176 — Crowdsourcing biomedical research: leveraging communities as innovation engines

Saez-Rodriguez et al (10.1038/nrg.2016.69)

Read on 12 February 2018
#bioinformatics  #genetics  #genomics  #big-data  #challenges  #crowd-sourcing 

As biomedical datasets continue to grow in size, the number of opportunities for collaboration between groups grows exponentially. That’s not really an informed opinion, I’m just making that up. I have no idea what the relationship is between data growth and opportunity growth, and actually now that I think about it, it almost certainly isn’t exponential. That’s a really serious claim.

I’m a bit offended this paper — in its long list of ‘omics — failed to mention connectomics. But I digress. We can’t have everything.

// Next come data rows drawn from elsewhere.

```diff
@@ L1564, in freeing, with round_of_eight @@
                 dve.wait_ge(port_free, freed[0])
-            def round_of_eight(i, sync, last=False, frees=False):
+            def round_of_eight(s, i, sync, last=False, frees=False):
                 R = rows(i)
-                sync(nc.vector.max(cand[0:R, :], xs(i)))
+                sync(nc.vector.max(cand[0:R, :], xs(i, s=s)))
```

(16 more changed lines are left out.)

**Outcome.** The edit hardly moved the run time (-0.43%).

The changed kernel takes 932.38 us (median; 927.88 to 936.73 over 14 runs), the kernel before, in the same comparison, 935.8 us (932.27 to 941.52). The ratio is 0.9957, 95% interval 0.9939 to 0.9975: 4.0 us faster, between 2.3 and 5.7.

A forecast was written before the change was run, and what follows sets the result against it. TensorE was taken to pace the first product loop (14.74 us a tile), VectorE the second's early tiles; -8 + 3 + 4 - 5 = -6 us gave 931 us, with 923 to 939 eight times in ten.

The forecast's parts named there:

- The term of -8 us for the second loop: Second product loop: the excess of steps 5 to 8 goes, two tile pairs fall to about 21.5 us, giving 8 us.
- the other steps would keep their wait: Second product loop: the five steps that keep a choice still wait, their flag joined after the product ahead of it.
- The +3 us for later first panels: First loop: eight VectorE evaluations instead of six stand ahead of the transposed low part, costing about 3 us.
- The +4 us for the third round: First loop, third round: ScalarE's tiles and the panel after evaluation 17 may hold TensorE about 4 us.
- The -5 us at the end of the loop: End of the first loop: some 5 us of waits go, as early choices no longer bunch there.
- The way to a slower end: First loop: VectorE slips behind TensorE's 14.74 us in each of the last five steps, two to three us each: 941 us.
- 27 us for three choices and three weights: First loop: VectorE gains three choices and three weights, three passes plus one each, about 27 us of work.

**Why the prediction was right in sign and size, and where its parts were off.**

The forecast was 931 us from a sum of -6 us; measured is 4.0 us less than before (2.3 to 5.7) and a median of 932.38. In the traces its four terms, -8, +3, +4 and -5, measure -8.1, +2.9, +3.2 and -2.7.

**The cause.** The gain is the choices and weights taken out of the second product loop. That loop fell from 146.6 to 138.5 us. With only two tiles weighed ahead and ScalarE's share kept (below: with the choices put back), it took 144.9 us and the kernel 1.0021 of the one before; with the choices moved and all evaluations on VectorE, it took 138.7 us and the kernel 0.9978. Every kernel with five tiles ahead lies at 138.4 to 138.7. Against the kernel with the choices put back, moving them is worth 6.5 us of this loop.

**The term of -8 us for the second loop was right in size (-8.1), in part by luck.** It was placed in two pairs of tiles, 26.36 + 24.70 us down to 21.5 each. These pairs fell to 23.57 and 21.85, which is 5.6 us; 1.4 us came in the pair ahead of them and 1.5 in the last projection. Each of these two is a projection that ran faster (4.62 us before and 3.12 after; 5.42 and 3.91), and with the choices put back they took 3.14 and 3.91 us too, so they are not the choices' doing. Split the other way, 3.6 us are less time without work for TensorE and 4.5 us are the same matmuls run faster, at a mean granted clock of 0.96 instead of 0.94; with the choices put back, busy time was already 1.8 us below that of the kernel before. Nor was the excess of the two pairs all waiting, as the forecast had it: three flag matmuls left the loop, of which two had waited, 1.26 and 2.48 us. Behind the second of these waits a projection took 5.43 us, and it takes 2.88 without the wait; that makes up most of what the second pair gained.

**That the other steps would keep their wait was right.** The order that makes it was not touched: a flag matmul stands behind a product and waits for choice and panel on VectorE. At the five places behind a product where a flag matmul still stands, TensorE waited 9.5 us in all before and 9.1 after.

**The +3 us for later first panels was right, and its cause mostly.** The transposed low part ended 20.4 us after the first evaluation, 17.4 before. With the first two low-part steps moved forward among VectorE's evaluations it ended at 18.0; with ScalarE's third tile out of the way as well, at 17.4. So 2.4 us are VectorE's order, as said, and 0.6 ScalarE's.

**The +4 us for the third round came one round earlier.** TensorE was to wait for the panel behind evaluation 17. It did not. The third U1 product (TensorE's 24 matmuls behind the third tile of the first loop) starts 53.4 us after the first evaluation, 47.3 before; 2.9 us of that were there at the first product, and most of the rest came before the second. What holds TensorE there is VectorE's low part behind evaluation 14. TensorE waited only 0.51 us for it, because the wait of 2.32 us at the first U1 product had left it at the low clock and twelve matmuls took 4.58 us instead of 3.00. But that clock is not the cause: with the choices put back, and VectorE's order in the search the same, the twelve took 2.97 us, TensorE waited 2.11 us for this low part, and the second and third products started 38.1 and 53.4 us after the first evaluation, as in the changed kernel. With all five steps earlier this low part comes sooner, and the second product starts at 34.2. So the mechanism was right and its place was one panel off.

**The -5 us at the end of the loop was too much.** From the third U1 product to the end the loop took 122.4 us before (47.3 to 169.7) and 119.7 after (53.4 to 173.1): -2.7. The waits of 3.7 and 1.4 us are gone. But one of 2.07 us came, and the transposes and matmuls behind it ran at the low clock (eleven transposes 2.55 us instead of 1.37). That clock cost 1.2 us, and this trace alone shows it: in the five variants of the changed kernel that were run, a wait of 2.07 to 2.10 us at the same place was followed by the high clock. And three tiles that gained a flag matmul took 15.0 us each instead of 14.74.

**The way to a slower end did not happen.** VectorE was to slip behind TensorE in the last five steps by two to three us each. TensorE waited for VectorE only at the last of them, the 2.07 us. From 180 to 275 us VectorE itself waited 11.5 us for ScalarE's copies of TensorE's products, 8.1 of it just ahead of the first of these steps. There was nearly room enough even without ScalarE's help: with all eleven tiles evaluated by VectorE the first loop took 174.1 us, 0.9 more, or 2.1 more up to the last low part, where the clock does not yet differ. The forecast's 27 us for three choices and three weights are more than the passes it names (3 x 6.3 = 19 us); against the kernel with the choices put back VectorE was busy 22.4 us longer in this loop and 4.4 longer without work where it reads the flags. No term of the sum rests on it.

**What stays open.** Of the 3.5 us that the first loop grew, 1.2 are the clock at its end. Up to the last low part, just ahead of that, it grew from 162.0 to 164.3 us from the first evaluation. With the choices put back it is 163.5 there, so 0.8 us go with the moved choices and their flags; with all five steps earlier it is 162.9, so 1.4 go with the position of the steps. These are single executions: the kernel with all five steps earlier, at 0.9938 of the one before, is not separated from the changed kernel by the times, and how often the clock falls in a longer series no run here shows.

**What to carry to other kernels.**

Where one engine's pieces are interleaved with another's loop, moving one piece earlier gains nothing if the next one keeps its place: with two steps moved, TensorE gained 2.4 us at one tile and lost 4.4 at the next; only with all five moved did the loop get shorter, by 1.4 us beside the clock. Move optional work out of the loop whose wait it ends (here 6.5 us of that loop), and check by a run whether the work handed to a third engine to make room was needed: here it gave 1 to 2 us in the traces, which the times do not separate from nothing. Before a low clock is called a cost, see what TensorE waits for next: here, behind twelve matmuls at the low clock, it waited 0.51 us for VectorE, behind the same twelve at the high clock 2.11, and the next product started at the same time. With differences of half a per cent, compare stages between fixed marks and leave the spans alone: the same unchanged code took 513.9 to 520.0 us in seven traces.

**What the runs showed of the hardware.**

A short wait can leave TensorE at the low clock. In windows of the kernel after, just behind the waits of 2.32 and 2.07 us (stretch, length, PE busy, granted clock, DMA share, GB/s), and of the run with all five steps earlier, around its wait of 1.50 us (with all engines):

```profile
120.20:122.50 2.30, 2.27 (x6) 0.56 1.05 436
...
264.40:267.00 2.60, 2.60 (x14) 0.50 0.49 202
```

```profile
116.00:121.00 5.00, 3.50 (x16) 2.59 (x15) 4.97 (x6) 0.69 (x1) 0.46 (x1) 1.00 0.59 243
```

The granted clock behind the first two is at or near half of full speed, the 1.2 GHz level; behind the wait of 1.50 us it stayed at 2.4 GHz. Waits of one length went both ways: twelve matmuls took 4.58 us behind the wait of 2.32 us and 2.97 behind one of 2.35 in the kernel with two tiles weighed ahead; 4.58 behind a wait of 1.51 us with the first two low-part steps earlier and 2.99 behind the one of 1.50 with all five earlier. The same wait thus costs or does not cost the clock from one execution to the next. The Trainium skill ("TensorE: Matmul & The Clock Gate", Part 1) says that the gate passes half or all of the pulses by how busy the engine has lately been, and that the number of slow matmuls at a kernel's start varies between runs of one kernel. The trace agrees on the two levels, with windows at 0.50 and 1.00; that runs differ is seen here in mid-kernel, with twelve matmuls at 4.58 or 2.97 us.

This paper explores the growing ecosystem of data science challenges, or programs in which a public or semi-public dataset is made available for the general public to access and analyze. These challenges often enable a group with limited resources or time to pose a complex question and receive an answer for “free” (though prizes are often awarded to well-performing contestants). One particularly well-known platform, Kaggle, simplifies the process of running these challenges, and helps enable sponsored prizes.

The fields of biometical research are ripe for public data science challenges because there are so many datasets with so much data, and the resources rarely exist in clinical or small research-lab settings to actually leverage these datasets.

This review places Kaggle as a separate platform to the current (2016) state of the biomedical data science community, but this has largely changed in recent years (and other sites have sprung up to accomodate specific needs of biodata datasets).